--- RECORDS FOR THE TASK Enclosed Below ---

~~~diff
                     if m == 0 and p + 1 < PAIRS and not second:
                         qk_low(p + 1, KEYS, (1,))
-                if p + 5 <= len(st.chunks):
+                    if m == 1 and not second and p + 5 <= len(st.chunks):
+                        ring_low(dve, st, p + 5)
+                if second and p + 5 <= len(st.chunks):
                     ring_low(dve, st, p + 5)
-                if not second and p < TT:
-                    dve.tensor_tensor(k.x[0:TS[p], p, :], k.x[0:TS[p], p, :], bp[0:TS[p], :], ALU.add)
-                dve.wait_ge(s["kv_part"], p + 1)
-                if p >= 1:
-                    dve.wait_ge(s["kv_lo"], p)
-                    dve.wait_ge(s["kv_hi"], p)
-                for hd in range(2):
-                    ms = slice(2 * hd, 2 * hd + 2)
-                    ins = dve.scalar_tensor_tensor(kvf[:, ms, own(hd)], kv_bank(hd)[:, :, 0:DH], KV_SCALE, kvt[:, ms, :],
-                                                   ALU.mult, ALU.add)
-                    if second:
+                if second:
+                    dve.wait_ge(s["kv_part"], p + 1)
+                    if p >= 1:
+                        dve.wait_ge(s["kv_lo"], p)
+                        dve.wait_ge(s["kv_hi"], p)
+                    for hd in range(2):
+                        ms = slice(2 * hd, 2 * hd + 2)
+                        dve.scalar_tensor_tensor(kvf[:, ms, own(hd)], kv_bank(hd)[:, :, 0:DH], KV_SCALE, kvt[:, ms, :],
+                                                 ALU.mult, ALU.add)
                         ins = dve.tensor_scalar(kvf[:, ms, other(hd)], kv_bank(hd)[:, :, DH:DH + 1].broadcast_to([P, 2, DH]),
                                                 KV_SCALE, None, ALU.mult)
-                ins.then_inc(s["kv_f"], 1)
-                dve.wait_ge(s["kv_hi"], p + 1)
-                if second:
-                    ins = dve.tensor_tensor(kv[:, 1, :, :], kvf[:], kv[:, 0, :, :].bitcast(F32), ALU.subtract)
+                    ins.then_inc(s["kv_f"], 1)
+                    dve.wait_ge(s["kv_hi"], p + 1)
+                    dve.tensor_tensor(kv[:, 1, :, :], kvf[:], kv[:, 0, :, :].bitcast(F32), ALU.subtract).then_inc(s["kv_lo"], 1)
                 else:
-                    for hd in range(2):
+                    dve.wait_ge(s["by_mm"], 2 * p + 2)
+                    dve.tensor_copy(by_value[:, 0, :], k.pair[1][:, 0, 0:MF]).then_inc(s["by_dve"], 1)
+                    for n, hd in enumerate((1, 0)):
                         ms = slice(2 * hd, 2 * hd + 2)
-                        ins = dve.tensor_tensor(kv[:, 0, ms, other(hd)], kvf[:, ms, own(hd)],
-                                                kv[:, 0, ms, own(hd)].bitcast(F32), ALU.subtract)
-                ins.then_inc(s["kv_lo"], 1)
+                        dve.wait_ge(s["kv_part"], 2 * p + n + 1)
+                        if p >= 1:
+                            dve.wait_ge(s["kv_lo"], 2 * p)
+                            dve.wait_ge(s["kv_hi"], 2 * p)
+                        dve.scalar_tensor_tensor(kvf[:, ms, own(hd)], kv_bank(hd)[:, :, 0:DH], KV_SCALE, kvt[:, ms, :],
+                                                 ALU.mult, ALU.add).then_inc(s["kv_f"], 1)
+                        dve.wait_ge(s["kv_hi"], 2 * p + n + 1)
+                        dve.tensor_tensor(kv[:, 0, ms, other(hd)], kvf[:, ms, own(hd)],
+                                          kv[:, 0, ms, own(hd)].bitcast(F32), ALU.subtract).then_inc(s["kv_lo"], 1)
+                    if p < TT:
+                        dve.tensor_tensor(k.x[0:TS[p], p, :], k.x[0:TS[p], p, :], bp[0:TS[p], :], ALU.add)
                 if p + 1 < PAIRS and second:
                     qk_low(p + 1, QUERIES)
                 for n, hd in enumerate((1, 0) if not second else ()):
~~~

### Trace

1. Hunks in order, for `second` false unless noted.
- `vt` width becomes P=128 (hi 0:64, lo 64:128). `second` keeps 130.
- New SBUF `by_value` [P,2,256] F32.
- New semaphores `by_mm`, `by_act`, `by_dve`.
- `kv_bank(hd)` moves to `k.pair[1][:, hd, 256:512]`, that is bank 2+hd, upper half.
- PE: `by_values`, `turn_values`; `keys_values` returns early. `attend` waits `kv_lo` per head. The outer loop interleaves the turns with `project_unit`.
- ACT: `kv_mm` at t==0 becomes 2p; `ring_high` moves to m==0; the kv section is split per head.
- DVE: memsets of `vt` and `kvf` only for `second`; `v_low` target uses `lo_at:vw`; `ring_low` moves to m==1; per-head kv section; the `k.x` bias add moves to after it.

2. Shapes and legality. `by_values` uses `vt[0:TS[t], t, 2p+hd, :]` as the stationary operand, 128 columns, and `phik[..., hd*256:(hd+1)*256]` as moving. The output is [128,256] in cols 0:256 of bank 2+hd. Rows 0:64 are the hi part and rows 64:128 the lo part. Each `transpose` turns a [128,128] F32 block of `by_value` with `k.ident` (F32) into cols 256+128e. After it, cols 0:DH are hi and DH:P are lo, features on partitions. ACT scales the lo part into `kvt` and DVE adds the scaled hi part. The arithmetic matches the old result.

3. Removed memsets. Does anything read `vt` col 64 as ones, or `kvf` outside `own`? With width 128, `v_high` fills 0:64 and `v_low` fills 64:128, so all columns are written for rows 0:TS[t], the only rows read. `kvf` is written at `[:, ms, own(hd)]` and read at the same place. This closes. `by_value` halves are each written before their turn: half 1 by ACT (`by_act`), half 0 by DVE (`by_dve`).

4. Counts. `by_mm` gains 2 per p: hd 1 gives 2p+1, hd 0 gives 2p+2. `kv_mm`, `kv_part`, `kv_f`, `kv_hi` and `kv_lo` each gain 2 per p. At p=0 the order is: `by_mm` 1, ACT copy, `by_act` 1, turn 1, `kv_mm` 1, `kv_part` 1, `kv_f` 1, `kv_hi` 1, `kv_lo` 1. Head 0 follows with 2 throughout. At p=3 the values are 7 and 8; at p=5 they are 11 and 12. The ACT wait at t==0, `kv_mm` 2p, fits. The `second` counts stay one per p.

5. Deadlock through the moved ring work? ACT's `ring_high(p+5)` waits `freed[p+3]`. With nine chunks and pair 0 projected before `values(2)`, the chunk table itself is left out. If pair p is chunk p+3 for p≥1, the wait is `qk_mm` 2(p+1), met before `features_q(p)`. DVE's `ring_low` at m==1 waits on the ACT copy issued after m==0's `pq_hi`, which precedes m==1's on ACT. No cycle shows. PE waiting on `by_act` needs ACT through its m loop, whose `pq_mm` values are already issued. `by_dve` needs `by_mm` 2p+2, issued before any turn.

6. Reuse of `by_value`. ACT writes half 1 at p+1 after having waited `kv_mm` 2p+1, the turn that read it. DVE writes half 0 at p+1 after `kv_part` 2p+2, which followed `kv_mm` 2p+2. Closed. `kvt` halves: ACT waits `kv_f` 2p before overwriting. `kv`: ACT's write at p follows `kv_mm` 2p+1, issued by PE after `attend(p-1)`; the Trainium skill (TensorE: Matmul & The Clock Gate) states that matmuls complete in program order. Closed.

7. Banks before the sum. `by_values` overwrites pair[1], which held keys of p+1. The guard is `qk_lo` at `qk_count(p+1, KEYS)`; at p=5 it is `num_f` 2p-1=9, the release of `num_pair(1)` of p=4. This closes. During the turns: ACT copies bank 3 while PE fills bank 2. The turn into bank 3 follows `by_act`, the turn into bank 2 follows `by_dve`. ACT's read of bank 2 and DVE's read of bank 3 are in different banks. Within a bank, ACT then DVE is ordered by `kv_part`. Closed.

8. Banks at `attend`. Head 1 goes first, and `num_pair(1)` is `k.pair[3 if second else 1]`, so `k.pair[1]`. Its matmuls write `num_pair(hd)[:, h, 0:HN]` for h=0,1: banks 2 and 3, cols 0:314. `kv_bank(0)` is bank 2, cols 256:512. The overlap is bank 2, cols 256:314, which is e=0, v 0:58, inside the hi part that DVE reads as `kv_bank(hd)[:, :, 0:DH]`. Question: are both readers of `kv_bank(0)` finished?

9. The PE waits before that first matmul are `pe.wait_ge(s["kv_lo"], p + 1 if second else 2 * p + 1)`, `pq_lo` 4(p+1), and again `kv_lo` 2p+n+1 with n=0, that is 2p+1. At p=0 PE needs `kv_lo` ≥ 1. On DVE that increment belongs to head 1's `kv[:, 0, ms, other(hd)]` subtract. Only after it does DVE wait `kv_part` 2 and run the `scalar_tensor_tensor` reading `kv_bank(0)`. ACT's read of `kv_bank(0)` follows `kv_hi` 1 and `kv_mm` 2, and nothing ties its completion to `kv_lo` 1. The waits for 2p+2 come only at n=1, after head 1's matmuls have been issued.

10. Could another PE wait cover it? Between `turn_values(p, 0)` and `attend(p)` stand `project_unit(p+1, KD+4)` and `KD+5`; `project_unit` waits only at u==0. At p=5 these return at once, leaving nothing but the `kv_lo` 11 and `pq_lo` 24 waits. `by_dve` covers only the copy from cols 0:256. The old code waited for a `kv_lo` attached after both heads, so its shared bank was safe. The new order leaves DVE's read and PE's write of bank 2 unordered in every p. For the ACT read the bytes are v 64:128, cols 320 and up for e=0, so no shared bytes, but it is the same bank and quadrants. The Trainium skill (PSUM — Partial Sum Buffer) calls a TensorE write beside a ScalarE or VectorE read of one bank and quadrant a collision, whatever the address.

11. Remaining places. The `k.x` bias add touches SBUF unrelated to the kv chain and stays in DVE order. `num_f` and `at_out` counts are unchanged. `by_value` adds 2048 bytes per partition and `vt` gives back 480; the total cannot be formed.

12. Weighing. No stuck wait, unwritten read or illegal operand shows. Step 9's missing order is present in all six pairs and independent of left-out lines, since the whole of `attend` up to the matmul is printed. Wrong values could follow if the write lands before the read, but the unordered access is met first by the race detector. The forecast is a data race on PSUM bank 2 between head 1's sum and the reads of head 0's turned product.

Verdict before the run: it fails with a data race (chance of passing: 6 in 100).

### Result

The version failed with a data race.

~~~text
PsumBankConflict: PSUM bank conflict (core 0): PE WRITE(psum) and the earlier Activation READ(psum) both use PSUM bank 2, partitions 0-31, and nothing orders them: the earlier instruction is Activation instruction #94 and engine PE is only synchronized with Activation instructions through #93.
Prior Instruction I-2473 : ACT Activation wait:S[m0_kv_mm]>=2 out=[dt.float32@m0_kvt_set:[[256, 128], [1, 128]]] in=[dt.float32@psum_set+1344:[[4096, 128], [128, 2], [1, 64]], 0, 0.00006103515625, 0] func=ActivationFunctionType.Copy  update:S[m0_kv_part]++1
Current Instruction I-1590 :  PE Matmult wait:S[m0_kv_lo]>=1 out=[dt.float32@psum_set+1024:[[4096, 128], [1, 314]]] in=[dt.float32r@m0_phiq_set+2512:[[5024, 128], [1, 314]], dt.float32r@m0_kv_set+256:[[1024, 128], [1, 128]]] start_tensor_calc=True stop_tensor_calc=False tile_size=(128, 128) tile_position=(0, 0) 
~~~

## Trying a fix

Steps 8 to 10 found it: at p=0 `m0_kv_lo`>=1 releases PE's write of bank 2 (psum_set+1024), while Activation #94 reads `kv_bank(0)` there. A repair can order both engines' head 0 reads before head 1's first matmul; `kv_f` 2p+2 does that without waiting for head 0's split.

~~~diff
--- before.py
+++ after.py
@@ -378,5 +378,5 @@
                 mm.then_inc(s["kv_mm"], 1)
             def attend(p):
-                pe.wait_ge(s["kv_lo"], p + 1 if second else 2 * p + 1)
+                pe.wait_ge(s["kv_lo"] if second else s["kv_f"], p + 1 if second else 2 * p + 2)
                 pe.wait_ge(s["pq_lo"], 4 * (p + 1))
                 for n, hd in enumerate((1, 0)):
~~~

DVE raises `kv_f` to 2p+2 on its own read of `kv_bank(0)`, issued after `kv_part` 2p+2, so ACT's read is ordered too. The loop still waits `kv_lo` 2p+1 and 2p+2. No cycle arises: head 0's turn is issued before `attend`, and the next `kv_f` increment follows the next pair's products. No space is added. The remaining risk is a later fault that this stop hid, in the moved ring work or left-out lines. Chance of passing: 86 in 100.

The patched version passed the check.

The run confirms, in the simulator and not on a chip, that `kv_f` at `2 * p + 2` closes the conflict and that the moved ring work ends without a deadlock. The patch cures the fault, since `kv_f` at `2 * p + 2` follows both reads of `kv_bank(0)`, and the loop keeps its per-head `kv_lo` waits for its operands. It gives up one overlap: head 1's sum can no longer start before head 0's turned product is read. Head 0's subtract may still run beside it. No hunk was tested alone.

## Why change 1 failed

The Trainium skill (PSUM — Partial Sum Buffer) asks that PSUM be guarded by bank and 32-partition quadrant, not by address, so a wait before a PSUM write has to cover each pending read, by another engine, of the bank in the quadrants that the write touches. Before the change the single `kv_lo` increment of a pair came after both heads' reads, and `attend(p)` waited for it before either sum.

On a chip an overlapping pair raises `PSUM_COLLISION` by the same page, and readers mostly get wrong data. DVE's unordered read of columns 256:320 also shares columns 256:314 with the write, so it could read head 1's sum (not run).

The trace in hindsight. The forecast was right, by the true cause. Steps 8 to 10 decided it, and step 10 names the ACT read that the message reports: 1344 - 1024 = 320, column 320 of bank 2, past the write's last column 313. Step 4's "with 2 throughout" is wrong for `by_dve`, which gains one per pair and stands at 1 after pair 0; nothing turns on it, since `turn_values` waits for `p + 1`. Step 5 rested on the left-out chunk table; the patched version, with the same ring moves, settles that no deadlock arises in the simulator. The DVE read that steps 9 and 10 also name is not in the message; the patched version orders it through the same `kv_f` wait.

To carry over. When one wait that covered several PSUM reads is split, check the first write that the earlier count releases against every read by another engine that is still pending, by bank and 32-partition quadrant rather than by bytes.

--- End of Enclosed RECORDS FOR THE TASK ---

WHAT TO WORK ON →
Out of the data above, transcribe exactly and only the lines starting with the line that has "8. Banks at" and going on through the line that has "9. The PE waits", both included.

SOLUTION TO THIS EXERCISE →
8. Banks at `attend`. Head 1 goes first, and `num_pair(1)` is `k.pair[3 if second else 1]`, so `k.pair[1]`. Its matmuls write `num_pair(hd)[:, h, 0:HN]` for h=0,1: banks 2 and 3, cols 0:314. `kv_bank(0)` is bank 2, cols 256:512. The overlap is bank 2, cols 256:314, which is e=0, v 0:58, inside the hi part that DVE reads as `kv_bank(hd)[:, :, 0:DH]`. Question: are both readers of `kv_bank(0)` finished?

9. The PE waits before that first matmul are `pe.wait_ge(s["kv_lo"], p + 1 if second else 2 * p + 1)`, `pq_lo` 4(p+1), and again `kv_lo` 2p+n+1 with n=0, that is 2p+1. At p=0 PE needs `kv_lo` ≥ 1. On DVE that increment belongs to head 1's `kv[:, 0, ms, other(hd)]` subtract. Only after it does DVE wait `kv_part` 2 and run the `scalar_tensor_tensor` reading `kv_bank(0)`. ACT's read of `kv_bank(0)` follows `kv_hi` 1 and `kv_mm` 2, and nothing ties its completion to `kv_lo` 1. The waits for 2p+2 come only at n=1, after head 1's matmuls have been issued.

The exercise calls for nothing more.